Его ненавидели все в свете. Он же никогда не пользовался своею силой, чтобы раздавить неугодных. Хотя у него были чистые бланки с царской подписью, и ему ничего не стоило отправить в ссылку любого, независимо от чина и звания.
Единственно, он отстранил двух высокопоставленных чиновников – начальника главного штаба князя Волконского и министра финансов Гурьева. Эти двое имели сильное влияние на Александра, но принесли столько вреда России, что их отставку вообще надо причислить к государственным заслугам Аракчеева.
Он никогда не участвовал в боевых действиях. При Аустерлице находился в императорской свите, и Александр I предложил ему принять командование одной из колонн, но Аракчеев отказался.
Многие историки объясняют это его трусостью. Но есть и другое объяснение: он увидел такой беспорядок, что никаким личным участием ничего изменить не мог; если бы ему приказали, он бы выполнил долг, но откровенно высказал свое мнение. Император виду не показал, что обиделся, и не стал его наказывать. Даже наоборот, после окончания войны с французами, как из мешка, посыпались награды на всех, в том числе и на военного министра.

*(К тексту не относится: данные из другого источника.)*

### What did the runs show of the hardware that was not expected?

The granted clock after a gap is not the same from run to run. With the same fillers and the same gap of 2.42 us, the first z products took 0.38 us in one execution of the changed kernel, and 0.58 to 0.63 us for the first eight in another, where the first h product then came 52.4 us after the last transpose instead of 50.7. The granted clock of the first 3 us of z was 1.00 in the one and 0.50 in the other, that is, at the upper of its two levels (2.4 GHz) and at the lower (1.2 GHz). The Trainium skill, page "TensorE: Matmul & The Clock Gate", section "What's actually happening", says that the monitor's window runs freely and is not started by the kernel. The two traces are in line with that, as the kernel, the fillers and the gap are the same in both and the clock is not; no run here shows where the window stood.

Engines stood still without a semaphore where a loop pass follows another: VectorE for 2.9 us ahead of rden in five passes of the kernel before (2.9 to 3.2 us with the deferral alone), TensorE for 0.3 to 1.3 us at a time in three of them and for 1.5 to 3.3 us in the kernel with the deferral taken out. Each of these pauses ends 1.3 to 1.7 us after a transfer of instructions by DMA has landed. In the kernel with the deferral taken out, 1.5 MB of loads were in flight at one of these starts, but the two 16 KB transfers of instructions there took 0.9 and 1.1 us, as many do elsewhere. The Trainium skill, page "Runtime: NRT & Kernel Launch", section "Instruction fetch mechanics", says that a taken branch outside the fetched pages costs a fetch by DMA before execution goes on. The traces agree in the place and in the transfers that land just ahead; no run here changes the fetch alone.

Не требуя наград за подвиг благородный
Аракчеев никогда не гонялся за наградами и чинами. Могущественный вельможа, самый близкий государю человек, он имел лишь несколько самых низших по службе наград. От пожалованных ему более высоких орденов отказался. Так, после окончания войны с французами не принял орден Андрея Первозванного – высшую награду Российской империи. Мотивировал тем, что непосредственного участия в военных действиях не принимал. Тогда государь пожаловал ему свой портрет, украшенный бриллиантами. Аракчеев портрет оставил, а бриллианты возвратил императору.